Determine how many of the lines below hold the word "signal". Give the number and nothing else.

*** Materials provided ***

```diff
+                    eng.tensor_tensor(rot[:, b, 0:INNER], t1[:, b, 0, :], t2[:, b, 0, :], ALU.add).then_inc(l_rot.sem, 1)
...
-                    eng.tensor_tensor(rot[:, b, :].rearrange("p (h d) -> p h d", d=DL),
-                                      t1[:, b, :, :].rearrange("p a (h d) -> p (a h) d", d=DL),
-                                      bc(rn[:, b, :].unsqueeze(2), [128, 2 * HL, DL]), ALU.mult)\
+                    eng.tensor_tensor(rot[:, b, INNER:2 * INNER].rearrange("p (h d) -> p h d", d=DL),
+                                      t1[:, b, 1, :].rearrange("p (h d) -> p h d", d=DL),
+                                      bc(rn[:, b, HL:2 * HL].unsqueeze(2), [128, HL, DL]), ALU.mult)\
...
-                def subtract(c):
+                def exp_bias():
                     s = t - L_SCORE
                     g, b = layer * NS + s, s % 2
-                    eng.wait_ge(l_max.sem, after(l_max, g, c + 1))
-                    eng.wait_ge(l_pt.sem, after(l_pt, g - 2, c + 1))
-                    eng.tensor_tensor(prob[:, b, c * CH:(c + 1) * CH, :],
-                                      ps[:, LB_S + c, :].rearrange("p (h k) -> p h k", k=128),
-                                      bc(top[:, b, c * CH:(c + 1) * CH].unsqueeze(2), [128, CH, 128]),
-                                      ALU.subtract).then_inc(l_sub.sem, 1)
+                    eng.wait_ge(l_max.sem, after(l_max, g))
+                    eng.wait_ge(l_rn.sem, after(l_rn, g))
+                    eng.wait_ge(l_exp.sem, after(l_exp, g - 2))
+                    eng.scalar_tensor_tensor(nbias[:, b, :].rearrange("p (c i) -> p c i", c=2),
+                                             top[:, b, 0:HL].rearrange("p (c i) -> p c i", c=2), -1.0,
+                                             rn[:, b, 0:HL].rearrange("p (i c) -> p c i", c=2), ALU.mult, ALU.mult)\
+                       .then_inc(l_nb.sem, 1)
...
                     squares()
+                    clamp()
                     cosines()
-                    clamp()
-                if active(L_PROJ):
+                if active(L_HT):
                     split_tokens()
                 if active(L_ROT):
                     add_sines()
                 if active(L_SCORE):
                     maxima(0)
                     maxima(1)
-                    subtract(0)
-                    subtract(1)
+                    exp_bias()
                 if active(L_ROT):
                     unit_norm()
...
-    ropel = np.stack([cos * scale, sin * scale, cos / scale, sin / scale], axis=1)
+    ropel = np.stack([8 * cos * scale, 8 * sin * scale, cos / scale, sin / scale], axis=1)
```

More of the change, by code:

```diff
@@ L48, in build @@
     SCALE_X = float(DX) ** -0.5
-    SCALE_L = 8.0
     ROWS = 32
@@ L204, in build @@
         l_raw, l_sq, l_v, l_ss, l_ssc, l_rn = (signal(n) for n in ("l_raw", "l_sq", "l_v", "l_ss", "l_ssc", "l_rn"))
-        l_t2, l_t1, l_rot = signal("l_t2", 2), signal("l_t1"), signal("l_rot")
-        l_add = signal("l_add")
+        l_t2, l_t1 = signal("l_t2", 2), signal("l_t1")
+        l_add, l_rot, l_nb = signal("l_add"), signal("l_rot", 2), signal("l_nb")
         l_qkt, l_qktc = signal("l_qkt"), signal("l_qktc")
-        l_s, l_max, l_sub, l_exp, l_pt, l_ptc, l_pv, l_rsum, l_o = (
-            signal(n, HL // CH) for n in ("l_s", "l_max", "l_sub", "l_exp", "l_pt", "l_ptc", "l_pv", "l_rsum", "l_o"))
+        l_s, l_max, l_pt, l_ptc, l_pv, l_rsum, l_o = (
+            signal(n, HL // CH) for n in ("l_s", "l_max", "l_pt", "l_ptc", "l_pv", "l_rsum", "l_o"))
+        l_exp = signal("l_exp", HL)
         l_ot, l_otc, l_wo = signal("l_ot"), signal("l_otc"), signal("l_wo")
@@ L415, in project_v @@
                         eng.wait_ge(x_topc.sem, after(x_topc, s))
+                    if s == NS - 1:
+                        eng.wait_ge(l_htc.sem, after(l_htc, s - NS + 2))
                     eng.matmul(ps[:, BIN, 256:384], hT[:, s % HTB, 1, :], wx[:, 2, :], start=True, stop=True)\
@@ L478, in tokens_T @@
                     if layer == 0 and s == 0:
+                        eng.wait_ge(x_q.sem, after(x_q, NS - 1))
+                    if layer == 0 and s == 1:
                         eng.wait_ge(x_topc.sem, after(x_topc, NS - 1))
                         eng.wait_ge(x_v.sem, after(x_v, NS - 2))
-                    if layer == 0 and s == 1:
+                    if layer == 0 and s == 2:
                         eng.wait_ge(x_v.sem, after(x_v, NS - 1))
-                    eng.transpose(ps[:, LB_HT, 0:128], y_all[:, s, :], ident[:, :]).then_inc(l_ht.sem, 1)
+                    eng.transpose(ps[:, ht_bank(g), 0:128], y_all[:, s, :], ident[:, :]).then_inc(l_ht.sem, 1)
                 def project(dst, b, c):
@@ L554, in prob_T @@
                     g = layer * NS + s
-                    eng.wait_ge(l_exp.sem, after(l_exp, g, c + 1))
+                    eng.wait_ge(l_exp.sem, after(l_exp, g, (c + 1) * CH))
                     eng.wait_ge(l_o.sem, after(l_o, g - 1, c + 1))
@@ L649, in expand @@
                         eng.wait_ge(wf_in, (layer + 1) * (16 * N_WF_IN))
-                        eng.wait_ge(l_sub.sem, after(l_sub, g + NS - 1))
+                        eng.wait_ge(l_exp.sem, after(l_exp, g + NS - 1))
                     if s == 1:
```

*** End of Materials provided ***

» **Response to this exercise**:
10